Jan Jansz. Weltevree | |
---|---|
Hangul | 박연 |
Hanja | 朴淵 / 朴燕 |
Revised Romanization | Bak Yeon |
McCune–Reischauer | Pak Yǒn |
Jan Janse Weltevree (1595 – ?) is a Dutch sailor and probably the first Dutchman to visit Korea. His adventures were recorded in the report by Dutch East India Company accountant Hendrik Hamel. Hamel stayed in Korea from 1653 to 1666.
Weltevree was born around 1595, according to Hamel in De Rijp, though other sources speak of Vlaardingen. He signed on the ship 'Hollandia' and went on March 17, 1626 to Dutch East Indies. There, he arrived in 1627 from Jakarta on the ship 'Ouwerkerck'. On July 16, 1627, the Dutch privateer Ouwerkerck captured a Chinese junk and its 150-man crew bound for the port of Amoy, China. Seventy Chinese were brought aboard the Ouwerkerck. Ship's navigator Jan Janse Weltevree, Dirk Gijsbertsz from De Rijp, Holland, and Jan Pieterse Verbaest from Amsterdam, along with thirteen other Dutch crewmen went aboard the junk to sail the vessel to Tainan, Formosa. Only the Ouwerkerck reached safe harbor after battling a fierce summer storm that swept the area.[1]
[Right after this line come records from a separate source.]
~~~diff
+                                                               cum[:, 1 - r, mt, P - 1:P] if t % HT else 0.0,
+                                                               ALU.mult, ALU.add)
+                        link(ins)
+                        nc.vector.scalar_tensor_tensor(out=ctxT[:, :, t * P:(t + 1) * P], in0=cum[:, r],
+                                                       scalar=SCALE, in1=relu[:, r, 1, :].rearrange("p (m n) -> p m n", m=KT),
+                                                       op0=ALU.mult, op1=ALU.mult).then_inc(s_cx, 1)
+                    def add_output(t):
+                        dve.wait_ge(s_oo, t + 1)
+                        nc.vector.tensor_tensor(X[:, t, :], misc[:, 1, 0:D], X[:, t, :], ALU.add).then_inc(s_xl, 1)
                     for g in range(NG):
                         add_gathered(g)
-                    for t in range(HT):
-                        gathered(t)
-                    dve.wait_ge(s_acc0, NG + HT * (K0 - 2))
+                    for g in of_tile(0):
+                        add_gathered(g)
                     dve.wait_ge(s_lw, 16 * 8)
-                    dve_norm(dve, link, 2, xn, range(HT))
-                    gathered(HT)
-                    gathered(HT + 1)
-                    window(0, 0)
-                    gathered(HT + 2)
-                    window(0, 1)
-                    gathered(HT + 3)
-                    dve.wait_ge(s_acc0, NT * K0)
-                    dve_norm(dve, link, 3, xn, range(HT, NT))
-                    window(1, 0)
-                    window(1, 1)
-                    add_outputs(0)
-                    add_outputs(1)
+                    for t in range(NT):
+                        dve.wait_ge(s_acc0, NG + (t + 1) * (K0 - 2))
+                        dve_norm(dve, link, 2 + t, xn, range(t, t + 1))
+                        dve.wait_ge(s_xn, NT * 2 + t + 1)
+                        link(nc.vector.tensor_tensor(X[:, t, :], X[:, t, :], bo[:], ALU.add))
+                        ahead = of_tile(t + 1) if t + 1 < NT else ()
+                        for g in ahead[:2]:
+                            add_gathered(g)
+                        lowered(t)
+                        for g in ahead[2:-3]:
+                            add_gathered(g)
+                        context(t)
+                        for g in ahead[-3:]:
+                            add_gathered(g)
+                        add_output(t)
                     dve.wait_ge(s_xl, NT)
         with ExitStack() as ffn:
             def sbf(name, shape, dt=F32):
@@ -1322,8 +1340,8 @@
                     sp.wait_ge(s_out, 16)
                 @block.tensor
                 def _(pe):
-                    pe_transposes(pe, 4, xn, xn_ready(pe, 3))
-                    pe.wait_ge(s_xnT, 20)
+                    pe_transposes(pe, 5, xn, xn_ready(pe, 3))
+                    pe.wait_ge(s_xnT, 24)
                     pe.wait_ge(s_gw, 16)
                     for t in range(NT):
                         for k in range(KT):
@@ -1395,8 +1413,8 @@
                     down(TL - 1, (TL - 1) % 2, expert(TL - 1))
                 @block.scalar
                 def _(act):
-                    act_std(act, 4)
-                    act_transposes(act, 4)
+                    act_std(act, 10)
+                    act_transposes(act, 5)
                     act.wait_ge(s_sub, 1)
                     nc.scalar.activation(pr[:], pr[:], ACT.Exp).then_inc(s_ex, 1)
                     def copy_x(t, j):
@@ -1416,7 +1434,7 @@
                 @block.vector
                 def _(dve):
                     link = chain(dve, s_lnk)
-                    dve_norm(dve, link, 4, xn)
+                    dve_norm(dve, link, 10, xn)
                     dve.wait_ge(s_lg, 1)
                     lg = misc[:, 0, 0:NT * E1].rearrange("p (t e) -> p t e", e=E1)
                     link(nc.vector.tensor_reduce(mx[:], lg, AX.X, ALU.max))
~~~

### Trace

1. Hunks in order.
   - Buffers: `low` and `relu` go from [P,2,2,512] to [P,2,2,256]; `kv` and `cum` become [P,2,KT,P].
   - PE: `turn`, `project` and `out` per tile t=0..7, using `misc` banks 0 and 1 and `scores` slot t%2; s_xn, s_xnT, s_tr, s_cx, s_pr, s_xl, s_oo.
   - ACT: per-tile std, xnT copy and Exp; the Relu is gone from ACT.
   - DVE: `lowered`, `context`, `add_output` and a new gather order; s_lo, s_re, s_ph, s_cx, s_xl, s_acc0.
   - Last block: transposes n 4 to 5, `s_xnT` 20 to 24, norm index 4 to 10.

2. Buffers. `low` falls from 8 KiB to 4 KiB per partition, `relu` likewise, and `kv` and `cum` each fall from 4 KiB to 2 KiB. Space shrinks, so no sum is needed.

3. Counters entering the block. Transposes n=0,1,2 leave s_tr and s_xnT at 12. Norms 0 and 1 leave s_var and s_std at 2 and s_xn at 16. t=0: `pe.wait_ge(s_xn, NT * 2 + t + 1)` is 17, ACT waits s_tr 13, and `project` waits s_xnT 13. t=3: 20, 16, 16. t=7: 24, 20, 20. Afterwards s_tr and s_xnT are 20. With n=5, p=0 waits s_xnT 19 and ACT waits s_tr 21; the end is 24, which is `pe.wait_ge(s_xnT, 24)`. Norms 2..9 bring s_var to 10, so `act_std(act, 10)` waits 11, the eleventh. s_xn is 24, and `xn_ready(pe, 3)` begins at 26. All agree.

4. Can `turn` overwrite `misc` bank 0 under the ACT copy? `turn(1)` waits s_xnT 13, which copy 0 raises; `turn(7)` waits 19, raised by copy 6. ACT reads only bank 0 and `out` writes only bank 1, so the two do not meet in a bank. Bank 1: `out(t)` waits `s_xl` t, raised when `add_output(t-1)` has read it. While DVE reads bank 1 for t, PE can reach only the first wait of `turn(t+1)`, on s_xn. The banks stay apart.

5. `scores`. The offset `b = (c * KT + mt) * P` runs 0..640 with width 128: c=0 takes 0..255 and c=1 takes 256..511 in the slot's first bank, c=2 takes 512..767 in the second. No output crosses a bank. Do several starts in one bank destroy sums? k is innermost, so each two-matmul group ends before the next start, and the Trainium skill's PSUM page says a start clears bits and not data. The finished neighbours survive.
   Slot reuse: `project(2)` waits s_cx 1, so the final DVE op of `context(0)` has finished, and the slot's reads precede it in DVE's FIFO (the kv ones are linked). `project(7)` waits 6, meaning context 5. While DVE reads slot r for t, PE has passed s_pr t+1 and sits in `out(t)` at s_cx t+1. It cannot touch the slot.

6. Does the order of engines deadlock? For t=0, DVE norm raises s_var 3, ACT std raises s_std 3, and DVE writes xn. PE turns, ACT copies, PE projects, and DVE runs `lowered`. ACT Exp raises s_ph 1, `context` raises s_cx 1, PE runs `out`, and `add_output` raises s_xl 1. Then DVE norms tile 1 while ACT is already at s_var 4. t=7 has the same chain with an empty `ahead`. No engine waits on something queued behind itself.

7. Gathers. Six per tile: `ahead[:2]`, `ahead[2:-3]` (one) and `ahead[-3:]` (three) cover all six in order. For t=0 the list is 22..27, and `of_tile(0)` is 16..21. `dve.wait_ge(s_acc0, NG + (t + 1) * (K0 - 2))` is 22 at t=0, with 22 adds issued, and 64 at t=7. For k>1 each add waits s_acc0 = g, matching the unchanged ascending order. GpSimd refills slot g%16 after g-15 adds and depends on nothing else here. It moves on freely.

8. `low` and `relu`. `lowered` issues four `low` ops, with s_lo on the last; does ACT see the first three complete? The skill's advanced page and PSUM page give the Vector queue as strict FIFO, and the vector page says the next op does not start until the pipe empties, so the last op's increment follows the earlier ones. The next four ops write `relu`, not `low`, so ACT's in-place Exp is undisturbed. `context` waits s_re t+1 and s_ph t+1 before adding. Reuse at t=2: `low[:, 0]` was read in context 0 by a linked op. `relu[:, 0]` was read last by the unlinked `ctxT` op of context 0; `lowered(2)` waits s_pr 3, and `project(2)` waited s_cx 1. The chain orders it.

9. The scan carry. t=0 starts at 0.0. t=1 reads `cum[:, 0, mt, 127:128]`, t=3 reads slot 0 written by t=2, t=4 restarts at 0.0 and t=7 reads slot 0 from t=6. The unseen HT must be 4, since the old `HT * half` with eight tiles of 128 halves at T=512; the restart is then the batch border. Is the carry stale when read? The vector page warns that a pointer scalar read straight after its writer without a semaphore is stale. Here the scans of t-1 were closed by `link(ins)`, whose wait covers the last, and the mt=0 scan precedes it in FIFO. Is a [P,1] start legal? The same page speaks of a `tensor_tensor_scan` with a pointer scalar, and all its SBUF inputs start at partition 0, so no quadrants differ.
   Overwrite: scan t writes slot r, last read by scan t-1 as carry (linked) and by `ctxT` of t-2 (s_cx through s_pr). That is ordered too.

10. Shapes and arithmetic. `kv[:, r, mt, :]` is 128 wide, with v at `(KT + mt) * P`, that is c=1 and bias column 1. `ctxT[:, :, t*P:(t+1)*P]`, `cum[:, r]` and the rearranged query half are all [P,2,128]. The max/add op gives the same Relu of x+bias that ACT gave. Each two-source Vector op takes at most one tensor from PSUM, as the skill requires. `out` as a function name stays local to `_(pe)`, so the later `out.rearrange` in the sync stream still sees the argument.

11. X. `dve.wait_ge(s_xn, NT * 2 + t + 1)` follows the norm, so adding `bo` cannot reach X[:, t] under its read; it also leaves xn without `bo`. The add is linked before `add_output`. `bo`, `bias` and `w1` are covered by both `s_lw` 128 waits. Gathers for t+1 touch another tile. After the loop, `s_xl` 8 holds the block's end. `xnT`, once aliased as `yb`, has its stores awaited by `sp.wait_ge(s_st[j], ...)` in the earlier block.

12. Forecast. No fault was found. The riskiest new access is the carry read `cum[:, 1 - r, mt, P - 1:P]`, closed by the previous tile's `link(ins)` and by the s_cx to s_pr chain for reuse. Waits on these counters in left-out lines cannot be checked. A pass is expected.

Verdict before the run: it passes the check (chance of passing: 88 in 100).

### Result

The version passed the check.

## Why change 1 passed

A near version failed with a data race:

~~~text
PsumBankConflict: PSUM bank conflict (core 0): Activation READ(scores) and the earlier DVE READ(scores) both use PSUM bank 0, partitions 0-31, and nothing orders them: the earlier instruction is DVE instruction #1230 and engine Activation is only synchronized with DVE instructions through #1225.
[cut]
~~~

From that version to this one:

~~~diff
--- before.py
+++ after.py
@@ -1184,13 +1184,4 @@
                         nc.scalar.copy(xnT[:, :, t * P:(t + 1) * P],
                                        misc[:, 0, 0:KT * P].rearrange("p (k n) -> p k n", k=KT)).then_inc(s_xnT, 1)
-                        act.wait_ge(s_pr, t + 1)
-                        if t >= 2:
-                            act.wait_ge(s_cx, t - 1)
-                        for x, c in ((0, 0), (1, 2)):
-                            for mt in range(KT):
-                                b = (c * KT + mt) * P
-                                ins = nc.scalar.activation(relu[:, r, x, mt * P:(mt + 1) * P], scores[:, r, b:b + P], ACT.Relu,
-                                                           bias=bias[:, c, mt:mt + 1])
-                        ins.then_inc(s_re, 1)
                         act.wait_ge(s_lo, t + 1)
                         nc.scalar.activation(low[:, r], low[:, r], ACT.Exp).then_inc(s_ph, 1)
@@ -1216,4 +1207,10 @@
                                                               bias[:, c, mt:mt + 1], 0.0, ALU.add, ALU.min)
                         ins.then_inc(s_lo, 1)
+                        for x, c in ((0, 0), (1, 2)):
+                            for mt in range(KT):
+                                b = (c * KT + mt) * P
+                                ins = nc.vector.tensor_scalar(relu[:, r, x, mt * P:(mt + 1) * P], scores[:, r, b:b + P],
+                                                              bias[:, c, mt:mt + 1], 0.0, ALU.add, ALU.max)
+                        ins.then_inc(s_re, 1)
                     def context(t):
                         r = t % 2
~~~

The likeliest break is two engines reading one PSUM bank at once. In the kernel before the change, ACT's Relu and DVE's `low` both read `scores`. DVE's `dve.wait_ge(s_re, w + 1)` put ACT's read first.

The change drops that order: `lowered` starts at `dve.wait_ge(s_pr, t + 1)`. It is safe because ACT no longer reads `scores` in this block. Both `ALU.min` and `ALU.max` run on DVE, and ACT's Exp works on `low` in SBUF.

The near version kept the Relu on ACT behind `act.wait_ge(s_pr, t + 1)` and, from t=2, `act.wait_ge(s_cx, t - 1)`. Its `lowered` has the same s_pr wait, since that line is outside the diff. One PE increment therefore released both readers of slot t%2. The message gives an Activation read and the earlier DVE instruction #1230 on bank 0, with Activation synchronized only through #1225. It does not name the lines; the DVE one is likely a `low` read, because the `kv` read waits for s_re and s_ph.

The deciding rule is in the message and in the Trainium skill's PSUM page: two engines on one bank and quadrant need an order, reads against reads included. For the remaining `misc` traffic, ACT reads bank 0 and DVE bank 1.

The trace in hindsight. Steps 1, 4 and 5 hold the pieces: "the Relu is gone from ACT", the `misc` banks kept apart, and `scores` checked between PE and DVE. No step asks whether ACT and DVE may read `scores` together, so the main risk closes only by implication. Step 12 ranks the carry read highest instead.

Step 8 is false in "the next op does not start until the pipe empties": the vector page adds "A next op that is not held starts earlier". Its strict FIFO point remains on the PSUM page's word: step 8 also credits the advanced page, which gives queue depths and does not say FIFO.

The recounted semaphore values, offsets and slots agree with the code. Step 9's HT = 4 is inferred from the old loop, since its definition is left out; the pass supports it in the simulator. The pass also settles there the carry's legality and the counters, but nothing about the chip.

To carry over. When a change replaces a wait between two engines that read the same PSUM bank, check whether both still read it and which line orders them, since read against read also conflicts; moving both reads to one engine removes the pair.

The storm-tossed Chinese junk carrying the hapless Dutch and Chinese ended up on the shores of an island off Choson's west coast. Although the details of what happened next are unclear, the Chinese, with a five-to-one advantage, overpowered the Dutch survivors, captured Jan Weltevree, Dirk Gijsbertsz and Jan Verbaest, and handed them over to Choson authorities.[2]
In The Joseon Dynasty at that time, there was an isolation policy so the captured privateers could not leave the country. Jan Janse took the name Pak Yǒn (박연, Pak is a Korean surname.) and was an important government official. Jan Janse married a Korean woman with whom he had two children.
According Weltevree, the two others were killed in 1636 during a raid of the Manchu.[3] They would have fought in the Korean army.
Then in 1653 the ship 'De Sperwer' was wrecked en route from Jakarta to Taiwan, with Hendrik Hamel on board, and Jan Janse as a translator and adviser to the King.
Besides the Great Church in De Rijp is a statue of Jan Jansz. A replica of this was erected in 1991 in Seoul.